To guard ourselves, and our users, against unsafe images we added two types of guardrails:

  • Text guardrails – These check input prompts before generation.
  • Image guardrails – These review the generated images before displaying them.

By looking at both the image and text, we reduce the chances of unsafe images slipping through.

Text Guardrails ✍️

The text guardrail is a Large Language Model (LLM) that can generate text outputs from text inputs.

llm-simple

There exist specific Guardrail LLMs that have been trained on analyzing text and generating simple outputs that describe potential risks.
The Granite Guardian is one of these models, which have been specifically designed to detect risks from the IBM AI Risk Atlas.

For our case, we also wanted to customize the categories that the guardian model detects, to add our own.
This is possible with the Granite Guardian by including custom categories in the input prompt sent to Granite Guardian along with the user’s text.

You can find more details in this excellent article.

Image Guardrails 🖼️

For filtering generated images, we use a model called Stable Diffusion Safety Checker.
How it works is that it will take an image as an input and create embeddings. These embeddings are just long arrays/lists of numbers, but they are really cool because the model is trained so that embeddings that are close to each other come from similar looking images.

embeddings

The model then uses this to see if our image is too close to any unsafe image so we can block it.
In the drawing above we can pretend that tractors are unsafe, so any image too close to the tractor dot will be blocked.

We can also customize it and add another category by simply adding another image that we are not allowed to be too close to.
Note that this works much better if the model has been trained on images from the new category so it easier can identify them, but it still works well enough without the training to experiment with it.

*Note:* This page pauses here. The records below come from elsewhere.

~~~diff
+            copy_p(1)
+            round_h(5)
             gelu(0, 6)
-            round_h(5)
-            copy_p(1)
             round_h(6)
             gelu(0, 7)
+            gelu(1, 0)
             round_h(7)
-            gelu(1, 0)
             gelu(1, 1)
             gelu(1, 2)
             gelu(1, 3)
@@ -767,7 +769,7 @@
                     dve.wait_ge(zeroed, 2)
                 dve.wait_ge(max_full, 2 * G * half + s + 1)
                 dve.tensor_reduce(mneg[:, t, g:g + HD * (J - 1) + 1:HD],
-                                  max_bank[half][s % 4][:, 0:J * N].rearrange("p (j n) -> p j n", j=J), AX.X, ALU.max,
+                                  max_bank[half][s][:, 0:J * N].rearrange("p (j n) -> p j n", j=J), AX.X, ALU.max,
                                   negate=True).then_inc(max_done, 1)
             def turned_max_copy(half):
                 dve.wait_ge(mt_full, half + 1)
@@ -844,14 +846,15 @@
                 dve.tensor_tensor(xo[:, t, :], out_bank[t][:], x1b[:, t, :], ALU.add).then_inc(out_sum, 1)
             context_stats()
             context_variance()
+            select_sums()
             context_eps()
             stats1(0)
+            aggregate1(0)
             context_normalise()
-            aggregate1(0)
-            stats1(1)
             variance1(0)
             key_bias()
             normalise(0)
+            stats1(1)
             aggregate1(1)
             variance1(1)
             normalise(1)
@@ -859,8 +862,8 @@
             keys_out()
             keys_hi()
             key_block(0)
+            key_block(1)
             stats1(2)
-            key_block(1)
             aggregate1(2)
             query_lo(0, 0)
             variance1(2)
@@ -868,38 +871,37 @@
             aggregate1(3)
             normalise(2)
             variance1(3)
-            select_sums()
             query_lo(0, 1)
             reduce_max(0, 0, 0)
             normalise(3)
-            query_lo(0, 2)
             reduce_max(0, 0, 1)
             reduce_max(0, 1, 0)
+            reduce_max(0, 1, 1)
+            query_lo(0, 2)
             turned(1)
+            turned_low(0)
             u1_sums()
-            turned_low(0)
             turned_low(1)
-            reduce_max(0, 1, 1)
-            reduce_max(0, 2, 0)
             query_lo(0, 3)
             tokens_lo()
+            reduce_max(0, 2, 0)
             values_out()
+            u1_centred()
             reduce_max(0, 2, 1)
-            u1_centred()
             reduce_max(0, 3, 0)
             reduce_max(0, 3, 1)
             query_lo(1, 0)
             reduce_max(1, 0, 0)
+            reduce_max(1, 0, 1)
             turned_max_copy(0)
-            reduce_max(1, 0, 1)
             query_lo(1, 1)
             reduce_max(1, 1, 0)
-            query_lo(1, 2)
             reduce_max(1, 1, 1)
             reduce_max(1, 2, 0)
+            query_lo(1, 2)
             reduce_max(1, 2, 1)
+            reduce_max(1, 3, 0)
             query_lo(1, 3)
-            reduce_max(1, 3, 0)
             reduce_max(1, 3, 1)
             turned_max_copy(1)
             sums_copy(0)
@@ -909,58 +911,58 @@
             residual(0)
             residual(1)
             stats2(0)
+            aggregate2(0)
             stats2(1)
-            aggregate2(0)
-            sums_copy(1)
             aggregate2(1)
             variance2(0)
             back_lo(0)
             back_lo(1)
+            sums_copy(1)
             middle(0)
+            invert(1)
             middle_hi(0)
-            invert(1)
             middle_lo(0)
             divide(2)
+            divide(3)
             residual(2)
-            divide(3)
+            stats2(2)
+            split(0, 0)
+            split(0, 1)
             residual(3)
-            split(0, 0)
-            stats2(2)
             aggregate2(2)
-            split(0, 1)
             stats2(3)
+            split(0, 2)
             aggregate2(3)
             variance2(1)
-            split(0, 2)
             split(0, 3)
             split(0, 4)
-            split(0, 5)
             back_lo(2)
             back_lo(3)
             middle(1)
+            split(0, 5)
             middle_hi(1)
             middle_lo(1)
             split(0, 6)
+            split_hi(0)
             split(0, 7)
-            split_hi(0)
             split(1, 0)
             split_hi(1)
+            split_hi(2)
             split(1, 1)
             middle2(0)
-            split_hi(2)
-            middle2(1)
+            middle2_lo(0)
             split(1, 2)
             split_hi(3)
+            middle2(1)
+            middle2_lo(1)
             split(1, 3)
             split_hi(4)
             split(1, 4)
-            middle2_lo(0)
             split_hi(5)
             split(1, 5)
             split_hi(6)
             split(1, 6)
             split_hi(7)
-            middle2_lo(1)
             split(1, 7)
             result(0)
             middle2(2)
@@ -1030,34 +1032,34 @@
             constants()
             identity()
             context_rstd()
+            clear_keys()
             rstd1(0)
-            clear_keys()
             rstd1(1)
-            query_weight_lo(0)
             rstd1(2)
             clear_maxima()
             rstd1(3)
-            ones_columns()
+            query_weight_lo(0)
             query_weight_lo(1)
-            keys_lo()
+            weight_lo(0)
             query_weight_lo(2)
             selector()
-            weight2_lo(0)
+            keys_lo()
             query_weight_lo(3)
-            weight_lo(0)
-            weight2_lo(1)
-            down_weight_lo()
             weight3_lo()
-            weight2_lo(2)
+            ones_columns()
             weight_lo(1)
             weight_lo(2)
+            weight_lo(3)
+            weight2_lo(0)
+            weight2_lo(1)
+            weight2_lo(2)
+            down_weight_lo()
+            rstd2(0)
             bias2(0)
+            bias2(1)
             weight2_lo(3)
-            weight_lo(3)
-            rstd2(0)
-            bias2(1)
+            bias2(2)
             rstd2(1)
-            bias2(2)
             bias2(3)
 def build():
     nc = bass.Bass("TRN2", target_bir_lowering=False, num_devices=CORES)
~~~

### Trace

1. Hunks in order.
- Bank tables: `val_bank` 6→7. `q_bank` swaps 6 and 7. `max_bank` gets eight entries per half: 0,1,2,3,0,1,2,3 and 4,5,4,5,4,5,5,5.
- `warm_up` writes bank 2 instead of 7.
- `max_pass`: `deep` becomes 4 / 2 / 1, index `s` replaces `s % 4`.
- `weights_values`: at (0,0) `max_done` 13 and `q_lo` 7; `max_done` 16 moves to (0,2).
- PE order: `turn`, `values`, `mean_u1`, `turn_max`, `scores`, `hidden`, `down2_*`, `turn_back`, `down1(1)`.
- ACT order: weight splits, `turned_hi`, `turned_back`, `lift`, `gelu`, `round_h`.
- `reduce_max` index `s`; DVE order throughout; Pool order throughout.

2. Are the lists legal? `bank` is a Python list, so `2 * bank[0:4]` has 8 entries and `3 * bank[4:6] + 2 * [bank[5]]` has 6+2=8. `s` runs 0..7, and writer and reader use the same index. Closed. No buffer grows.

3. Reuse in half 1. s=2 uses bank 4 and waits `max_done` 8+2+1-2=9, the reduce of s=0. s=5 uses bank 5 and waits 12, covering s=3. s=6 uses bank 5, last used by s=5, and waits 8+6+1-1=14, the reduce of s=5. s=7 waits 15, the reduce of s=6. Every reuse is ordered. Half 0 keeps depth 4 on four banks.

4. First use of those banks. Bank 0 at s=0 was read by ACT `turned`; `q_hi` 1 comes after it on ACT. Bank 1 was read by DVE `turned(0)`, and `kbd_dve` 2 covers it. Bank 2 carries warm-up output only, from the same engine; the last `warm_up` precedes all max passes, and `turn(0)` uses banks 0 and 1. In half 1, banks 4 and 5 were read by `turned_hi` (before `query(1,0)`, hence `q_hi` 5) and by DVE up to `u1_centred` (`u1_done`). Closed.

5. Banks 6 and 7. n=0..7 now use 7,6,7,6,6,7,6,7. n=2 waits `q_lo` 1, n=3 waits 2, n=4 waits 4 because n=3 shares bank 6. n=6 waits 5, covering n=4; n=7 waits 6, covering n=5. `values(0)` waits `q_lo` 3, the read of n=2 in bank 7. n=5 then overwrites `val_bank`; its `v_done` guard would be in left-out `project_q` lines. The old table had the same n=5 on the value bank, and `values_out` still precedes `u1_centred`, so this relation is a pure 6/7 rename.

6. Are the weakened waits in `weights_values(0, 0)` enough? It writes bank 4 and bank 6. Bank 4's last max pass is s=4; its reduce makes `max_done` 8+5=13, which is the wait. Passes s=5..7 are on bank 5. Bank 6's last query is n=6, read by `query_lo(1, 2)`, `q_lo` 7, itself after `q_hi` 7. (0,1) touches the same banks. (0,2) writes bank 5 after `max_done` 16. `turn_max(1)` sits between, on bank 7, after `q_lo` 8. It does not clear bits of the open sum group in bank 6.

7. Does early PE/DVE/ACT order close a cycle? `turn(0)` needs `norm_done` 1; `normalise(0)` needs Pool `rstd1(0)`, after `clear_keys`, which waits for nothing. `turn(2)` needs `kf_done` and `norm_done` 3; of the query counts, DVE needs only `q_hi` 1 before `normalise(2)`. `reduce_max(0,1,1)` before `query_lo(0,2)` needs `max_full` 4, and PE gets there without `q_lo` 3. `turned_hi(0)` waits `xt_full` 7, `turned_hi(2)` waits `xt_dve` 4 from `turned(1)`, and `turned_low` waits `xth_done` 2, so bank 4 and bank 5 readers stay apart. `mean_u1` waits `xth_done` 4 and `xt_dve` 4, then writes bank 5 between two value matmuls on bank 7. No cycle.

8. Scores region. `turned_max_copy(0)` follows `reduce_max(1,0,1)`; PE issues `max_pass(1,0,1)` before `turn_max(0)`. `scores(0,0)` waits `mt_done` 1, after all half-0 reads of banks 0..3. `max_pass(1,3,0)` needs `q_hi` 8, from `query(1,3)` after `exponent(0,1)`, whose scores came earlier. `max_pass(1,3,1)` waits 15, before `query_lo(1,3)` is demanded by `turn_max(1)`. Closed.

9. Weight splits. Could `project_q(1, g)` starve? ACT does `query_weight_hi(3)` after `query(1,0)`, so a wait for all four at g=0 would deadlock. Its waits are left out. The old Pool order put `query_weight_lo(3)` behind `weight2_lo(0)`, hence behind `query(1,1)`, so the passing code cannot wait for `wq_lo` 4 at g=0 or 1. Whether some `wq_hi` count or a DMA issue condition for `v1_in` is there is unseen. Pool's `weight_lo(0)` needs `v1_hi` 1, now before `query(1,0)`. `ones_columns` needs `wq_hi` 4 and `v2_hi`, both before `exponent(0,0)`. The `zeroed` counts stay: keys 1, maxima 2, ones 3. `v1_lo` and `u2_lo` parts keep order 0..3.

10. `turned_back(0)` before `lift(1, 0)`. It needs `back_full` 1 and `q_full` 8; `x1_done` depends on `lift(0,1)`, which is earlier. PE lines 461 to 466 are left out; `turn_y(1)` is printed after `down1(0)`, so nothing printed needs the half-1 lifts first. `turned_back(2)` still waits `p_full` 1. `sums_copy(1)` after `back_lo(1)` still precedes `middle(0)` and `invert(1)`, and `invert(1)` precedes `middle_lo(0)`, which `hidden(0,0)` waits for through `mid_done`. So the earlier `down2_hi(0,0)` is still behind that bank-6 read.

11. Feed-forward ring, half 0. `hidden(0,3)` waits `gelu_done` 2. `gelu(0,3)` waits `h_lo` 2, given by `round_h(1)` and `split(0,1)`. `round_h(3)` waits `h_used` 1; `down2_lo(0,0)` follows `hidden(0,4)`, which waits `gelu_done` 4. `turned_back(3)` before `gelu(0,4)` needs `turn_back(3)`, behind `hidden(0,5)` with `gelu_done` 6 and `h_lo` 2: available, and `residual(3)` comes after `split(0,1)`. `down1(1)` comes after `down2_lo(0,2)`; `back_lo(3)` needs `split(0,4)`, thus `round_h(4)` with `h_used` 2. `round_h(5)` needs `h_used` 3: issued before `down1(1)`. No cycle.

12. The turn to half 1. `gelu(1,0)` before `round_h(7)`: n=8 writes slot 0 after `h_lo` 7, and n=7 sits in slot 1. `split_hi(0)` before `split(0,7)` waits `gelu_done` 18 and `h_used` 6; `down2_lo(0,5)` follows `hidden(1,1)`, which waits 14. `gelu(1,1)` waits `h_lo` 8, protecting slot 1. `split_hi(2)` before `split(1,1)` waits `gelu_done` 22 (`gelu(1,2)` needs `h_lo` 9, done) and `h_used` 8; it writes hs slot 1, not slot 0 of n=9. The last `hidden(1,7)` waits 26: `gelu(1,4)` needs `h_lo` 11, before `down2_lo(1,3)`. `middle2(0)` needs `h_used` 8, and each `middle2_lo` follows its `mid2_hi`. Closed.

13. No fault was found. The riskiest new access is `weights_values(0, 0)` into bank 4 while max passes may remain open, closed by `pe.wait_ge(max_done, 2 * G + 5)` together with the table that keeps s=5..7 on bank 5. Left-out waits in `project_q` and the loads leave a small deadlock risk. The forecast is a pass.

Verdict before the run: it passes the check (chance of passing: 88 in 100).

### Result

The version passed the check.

However, we noticed an issue: the model wasn’t great at detecting unsafe content while images were still blurry during generation.
A simple fix would have been to check only the final image, but by that point, the image is already visible.
Instead, we decided to only use the image guardrails after 50% of the steps, where the image is blurry enough that details aren’t clear, but visible enough for the guardrails to not be confused.

You can find more details about how this works and was customized here.

UI 🪄

To be able to interface with the model, we built a user-friendly UI.

sdxl-ui

There are a few settings in this UI:

  • Prompt - Users enter a text description of what image they want.
  • Size - Dropdown to choose the image size.
  • Guidance Scale - Adjusts how creative vs. strict the model follows the prompts.
  • Number of Inference Steps - Balances speed and image quality.
  • Denoising Limit - Controls when the refiner model takes over from the base model.

Along with calling the text and image guardrails, the UI automatically watermarks final images, making it clear they were generated by our system. generated-dog

Summary

We can now look back at the full architecture and see how all the pieces fit together

image-generation-flow

Here’s a step-by-step look at how the system works:

  1. User enters a prompt in the UI.
  2. Granite Guardian checks the prompt for safety.
  3. If approved, the SDXL model starts generating an image.
  4. Each step of the denoising process is shown to the user.
  5. After 50% completion, the image guardrail checks for unsafe content.
  6. If the image passes, the user sees it; otherwise, it gets blocked.
  7. The final image gets a watermark.